________________ CM . . . . Volume XIX Number 3 . . . . September 21, 2012


Now We Are Cool.

Susann Opel-Götz. Translated by Annette Hinrichs-Pymm.
Markham, ON: Fitzhenry & Whiteside, 2012.
24 pp., hardcover, $18.95.
ISBN 978-1-55455-235-1.

Subject Headings:
Conduct of Life-Fiction-Juvenile literature.
Brothers-Fiction-Juvenile literature.

Grades 3-5 / Ages 8-10.

Review by Robert Groberman.

*** /4



"Now that we are COOL," said Leo, "we will talk like COOL people do!"

"How?" asked Mug.

"Simple. A COOL person buys a soda like this: 'Hey man, gimme a pitch-black belly blaster--and make it snappy!'"

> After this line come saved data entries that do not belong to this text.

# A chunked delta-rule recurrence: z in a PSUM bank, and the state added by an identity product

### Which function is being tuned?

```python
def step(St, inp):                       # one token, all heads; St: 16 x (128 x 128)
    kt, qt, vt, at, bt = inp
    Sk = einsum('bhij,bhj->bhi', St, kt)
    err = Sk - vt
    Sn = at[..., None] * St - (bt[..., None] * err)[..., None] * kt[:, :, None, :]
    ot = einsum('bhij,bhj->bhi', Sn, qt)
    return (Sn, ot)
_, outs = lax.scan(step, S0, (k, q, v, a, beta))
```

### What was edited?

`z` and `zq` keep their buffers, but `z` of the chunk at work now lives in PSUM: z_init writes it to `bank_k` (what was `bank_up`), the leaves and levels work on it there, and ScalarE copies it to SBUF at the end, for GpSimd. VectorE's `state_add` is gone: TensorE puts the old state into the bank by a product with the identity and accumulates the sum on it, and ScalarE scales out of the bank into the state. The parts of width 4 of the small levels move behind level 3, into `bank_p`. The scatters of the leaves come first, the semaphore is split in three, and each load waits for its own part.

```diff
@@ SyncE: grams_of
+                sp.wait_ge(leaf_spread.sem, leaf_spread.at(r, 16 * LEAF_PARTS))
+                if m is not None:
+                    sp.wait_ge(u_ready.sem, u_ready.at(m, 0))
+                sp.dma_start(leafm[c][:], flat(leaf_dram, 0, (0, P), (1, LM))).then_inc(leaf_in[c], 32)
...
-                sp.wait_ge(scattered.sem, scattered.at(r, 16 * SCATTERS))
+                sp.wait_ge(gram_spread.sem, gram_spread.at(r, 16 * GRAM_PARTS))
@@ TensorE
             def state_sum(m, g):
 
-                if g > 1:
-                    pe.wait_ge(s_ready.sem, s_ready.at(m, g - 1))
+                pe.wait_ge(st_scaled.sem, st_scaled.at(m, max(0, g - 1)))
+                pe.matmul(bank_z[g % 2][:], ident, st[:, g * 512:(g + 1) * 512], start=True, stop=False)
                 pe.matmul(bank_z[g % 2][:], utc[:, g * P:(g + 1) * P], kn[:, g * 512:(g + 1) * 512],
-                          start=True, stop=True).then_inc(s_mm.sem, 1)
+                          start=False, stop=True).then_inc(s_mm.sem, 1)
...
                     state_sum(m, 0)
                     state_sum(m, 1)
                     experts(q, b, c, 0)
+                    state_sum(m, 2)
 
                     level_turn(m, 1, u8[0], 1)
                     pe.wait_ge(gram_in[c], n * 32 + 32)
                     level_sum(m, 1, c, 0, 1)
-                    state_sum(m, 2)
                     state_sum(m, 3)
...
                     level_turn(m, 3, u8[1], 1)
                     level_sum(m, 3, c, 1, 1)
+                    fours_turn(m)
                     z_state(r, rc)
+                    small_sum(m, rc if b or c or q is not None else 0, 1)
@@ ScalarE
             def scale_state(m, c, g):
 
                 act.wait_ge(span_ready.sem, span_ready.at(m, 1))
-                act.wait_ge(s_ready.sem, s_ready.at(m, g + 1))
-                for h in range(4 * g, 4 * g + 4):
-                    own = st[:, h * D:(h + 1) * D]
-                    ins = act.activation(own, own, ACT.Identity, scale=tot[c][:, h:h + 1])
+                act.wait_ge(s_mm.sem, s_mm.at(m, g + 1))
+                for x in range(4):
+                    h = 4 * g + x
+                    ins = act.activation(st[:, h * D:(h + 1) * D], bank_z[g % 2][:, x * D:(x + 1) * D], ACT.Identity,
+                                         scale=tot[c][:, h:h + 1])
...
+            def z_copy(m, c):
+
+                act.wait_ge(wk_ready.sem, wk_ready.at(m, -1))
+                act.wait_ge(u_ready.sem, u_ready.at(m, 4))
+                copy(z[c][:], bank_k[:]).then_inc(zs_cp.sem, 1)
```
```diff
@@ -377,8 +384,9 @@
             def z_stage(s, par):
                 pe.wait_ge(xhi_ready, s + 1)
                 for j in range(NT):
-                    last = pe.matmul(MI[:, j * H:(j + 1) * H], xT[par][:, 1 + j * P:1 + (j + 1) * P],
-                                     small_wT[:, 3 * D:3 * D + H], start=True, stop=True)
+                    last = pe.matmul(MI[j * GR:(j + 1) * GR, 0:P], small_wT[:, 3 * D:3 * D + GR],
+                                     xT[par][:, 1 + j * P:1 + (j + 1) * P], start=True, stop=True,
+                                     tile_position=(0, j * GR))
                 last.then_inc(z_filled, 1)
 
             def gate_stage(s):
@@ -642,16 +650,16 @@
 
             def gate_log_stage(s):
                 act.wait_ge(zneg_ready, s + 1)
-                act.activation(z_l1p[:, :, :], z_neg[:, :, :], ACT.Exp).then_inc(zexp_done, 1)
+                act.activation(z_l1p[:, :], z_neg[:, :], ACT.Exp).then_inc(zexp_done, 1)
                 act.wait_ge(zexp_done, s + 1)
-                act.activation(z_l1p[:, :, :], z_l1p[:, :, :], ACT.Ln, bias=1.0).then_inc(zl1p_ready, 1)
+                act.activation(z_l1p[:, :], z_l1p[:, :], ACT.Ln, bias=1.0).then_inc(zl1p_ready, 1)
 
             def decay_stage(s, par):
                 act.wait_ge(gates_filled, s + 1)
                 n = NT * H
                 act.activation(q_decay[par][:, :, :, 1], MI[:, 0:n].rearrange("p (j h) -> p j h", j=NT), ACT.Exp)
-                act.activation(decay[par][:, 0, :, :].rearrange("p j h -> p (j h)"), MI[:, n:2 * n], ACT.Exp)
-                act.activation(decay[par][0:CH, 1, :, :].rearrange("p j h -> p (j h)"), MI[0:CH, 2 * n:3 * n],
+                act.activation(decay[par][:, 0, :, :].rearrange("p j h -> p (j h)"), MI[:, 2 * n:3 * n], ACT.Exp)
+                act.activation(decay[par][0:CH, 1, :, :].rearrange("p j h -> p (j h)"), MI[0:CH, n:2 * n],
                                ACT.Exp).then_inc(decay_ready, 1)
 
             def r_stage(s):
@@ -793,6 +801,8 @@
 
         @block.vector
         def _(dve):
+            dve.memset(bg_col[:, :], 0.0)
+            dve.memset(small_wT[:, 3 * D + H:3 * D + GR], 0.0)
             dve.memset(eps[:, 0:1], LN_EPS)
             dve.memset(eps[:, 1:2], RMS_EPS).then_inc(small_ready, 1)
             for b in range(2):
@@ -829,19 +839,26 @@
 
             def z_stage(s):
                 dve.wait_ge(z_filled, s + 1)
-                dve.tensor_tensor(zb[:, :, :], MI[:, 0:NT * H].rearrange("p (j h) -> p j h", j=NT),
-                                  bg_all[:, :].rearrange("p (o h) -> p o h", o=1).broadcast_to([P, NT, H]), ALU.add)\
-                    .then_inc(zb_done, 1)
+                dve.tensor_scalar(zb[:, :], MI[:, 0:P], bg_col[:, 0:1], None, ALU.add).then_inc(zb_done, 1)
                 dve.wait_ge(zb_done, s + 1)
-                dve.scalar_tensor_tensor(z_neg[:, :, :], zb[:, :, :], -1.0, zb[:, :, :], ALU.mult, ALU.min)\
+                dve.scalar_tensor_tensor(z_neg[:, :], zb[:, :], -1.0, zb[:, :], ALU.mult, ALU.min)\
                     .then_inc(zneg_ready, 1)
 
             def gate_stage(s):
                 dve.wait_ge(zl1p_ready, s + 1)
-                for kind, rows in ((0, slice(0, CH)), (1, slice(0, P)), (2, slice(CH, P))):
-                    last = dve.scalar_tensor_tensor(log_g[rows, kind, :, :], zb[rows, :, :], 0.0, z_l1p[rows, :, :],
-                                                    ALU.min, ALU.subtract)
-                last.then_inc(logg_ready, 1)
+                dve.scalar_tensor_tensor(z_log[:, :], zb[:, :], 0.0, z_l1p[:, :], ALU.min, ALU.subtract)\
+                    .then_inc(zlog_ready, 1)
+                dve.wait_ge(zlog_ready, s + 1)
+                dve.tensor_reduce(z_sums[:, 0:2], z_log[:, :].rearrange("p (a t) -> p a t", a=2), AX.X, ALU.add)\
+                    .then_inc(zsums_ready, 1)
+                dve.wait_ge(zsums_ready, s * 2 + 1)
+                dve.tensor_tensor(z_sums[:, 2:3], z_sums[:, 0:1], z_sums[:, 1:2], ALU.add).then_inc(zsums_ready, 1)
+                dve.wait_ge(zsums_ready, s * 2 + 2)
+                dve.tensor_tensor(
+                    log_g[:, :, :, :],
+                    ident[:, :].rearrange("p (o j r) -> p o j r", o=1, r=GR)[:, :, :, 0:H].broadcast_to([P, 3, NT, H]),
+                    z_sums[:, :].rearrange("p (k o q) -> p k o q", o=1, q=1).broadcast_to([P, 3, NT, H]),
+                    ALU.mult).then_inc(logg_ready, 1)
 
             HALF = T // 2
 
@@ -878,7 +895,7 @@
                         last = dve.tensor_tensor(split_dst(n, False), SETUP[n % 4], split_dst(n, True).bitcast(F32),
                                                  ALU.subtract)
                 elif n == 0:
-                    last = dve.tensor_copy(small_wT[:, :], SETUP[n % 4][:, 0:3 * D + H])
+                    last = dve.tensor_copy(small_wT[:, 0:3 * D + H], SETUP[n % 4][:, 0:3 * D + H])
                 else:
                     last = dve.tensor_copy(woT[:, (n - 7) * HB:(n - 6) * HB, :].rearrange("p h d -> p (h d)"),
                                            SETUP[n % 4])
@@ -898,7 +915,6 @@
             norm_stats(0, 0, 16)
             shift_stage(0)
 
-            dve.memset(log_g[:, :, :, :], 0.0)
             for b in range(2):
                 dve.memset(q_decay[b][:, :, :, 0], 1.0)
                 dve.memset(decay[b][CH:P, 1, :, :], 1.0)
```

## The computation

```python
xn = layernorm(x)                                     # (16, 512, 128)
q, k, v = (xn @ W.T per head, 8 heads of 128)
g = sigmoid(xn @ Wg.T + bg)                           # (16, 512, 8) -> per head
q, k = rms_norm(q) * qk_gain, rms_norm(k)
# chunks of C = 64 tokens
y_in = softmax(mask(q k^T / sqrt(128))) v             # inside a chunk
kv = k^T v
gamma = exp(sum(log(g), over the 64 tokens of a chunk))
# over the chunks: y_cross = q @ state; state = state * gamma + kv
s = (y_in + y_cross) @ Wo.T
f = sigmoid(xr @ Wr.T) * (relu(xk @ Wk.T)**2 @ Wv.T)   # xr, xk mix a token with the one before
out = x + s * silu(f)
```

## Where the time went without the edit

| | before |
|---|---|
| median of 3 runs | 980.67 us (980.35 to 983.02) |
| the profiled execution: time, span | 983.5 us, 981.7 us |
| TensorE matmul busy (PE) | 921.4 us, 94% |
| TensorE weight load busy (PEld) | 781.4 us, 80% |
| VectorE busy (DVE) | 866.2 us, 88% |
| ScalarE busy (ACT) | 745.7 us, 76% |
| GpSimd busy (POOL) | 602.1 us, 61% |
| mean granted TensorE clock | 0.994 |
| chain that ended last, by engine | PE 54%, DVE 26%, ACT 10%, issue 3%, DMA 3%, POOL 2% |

"What? Why would COOL people talk so weird?" wondered MUG.

In Susann Opel-Götz's picture book, Now We Are Cool, which is translated from the original German, two boys, Leo and Mug, aged about 9 or 10, explore what it would be like to be "cool." In this story, the older of the two boys, Leo, explains to Mug, the younger, what he thinks being cool is all about. In order to be cool, they will have to wear sunglasses all the time, watch scary movies, even if they, themselves, are too scared, talk cool, even if no one understands them anymore, and carry new backpacks to school so their moms will think every day is a field trip and not ask about homework.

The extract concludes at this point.